→ **WORK TASK**
Of all the lines in the entries below, give again exactly those starting at the line containing "## Change 1, to the kernel above" and ending at the line containing "psum[:, at_share +", both ends included, and no others.

→ **EXTRACTED RECORDS**
--- START ---
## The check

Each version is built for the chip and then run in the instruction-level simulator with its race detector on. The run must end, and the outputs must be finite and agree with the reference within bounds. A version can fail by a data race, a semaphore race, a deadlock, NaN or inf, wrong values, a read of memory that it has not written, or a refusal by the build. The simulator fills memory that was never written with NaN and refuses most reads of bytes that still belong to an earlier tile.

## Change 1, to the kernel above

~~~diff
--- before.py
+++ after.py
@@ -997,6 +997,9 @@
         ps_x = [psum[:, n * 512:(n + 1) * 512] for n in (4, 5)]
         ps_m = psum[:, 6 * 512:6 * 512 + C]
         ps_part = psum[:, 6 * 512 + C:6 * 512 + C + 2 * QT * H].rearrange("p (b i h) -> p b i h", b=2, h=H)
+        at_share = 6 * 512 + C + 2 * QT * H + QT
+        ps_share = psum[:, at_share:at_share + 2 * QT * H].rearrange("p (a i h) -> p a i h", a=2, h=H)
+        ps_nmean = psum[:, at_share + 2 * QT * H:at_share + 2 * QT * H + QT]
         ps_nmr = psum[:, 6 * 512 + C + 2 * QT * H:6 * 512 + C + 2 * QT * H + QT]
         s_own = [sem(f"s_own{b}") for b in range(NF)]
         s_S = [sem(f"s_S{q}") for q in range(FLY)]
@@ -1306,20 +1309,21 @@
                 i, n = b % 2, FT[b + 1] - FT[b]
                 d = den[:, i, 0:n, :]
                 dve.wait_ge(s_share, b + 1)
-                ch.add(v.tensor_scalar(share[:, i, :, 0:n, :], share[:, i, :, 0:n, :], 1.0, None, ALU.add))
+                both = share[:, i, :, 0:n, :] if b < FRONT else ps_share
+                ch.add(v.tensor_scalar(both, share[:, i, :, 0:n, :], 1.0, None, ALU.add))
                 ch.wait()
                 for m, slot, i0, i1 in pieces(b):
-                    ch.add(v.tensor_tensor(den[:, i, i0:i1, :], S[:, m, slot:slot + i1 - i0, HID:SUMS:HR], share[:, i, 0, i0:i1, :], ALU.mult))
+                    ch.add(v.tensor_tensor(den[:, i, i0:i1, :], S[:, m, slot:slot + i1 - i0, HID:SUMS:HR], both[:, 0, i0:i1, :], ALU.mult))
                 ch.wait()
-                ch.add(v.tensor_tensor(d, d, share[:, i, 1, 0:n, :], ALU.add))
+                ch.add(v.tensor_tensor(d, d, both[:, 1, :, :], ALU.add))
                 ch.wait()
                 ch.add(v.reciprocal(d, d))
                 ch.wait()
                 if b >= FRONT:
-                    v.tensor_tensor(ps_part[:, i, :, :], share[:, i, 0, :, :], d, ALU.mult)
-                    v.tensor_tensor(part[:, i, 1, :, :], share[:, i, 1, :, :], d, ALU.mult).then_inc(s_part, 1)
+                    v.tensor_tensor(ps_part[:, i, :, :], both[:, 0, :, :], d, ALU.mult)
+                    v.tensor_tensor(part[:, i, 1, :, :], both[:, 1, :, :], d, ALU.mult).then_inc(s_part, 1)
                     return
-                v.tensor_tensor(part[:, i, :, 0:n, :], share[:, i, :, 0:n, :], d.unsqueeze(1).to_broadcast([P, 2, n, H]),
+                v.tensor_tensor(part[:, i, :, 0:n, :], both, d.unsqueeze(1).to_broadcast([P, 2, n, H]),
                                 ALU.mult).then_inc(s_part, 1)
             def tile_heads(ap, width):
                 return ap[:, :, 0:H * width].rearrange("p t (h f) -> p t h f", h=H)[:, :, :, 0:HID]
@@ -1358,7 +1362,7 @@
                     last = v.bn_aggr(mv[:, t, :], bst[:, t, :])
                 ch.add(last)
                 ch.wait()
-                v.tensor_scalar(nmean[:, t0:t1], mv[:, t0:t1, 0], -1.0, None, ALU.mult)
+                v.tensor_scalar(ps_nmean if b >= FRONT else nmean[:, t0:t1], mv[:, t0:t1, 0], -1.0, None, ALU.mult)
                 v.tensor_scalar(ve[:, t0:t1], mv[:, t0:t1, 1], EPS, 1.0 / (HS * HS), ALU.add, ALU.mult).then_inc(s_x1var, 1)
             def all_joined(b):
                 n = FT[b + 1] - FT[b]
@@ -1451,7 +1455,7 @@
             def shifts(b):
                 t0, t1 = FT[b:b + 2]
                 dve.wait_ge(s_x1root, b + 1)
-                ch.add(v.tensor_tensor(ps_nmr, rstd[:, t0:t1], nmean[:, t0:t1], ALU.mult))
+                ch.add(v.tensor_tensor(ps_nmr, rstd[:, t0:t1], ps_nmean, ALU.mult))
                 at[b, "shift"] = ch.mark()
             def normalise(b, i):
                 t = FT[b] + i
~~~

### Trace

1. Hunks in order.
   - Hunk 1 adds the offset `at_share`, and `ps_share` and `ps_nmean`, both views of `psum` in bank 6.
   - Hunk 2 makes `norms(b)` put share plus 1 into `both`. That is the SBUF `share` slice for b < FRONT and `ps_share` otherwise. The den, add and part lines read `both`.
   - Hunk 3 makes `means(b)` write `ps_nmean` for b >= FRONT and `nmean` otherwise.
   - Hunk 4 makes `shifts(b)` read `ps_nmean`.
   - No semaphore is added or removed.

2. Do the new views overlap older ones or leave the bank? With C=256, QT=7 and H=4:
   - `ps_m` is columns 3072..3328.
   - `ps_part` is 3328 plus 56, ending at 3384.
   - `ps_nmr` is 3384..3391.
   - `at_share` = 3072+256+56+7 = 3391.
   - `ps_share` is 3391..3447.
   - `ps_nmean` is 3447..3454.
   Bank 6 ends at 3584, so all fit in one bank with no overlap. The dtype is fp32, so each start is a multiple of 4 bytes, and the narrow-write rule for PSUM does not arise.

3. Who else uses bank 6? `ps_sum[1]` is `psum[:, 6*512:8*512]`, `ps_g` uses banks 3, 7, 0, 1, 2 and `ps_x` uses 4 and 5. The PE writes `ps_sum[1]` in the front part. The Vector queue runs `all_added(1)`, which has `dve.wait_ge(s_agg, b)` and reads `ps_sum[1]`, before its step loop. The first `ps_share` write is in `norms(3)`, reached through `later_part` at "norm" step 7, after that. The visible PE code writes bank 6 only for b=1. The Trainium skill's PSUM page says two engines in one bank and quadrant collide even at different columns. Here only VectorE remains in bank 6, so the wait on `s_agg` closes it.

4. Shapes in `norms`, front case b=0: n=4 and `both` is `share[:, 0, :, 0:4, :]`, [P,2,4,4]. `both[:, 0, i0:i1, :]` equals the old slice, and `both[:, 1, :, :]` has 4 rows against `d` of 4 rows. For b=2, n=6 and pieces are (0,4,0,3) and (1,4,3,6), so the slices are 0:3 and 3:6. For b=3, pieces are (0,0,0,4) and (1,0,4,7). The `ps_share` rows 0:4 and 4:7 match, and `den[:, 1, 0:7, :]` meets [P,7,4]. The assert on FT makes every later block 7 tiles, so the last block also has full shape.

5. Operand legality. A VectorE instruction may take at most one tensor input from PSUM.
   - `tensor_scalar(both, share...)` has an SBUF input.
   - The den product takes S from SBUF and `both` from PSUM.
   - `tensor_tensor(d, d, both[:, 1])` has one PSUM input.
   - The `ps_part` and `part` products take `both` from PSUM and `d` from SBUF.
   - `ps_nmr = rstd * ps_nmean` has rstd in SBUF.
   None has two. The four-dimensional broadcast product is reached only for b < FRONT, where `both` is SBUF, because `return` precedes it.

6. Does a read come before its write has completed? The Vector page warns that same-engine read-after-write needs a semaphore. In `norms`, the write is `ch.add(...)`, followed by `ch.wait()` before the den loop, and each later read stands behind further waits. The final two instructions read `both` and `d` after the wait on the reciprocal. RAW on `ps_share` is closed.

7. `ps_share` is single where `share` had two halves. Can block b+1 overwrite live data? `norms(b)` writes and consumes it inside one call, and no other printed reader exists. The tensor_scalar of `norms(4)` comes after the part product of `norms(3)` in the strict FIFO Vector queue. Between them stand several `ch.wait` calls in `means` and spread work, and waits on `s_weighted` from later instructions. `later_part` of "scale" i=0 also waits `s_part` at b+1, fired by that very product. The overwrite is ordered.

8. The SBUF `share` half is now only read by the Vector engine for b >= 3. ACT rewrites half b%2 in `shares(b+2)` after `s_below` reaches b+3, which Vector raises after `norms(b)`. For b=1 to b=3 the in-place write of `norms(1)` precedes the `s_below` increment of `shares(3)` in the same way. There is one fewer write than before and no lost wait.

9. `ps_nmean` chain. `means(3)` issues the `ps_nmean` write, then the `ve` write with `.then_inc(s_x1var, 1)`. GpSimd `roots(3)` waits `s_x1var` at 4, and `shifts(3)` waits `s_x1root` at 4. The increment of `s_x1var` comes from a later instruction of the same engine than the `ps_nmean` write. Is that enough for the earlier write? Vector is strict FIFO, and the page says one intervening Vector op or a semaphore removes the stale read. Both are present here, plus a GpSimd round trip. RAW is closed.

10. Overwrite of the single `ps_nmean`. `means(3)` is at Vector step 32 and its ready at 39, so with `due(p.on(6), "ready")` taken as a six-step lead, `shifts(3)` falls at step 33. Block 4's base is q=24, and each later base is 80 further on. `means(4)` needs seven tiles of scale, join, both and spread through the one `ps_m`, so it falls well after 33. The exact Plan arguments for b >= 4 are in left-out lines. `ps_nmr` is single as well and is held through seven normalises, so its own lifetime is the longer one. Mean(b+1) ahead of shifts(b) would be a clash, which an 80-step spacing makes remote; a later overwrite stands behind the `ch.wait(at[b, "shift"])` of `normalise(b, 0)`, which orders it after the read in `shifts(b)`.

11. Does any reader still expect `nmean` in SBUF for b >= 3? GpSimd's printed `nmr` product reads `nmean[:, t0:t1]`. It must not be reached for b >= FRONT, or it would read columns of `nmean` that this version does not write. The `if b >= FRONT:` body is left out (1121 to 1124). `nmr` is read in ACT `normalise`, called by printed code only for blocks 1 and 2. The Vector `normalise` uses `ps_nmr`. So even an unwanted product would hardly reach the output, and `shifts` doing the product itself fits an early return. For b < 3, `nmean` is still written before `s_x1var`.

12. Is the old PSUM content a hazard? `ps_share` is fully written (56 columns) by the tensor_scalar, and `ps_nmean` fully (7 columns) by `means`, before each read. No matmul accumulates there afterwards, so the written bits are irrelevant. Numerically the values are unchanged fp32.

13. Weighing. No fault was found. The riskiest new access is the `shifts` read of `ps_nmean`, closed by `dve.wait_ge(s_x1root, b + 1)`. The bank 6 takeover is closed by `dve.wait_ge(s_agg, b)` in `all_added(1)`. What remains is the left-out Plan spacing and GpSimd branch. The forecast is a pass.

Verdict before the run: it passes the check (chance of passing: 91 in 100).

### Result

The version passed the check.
--- END ---
→ **TASK OUTPUT**
## Change 1, to the kernel above

~~~diff
--- before.py
+++ after.py
@@ -997,6 +997,9 @@
         ps_x = [psum[:, n * 512:(n + 1) * 512] for n in (4, 5)]
         ps_m = psum[:, 6 * 512:6 * 512 + C]
         ps_part = psum[:, 6 * 512 + C:6 * 512 + C + 2 * QT * H].rearrange("p (b i h) -> p b i h", b=2, h=H)
+        at_share = 6 * 512 + C + 2 * QT * H + QT
+        ps_share = psum[:, at_share:at_share + 2 * QT * H].rearrange("p (a i h) -> p a i h", a=2, h=H)
+        ps_nmean = psum[:, at_share + 2 * QT * H:at_share + 2 * QT * H + QT]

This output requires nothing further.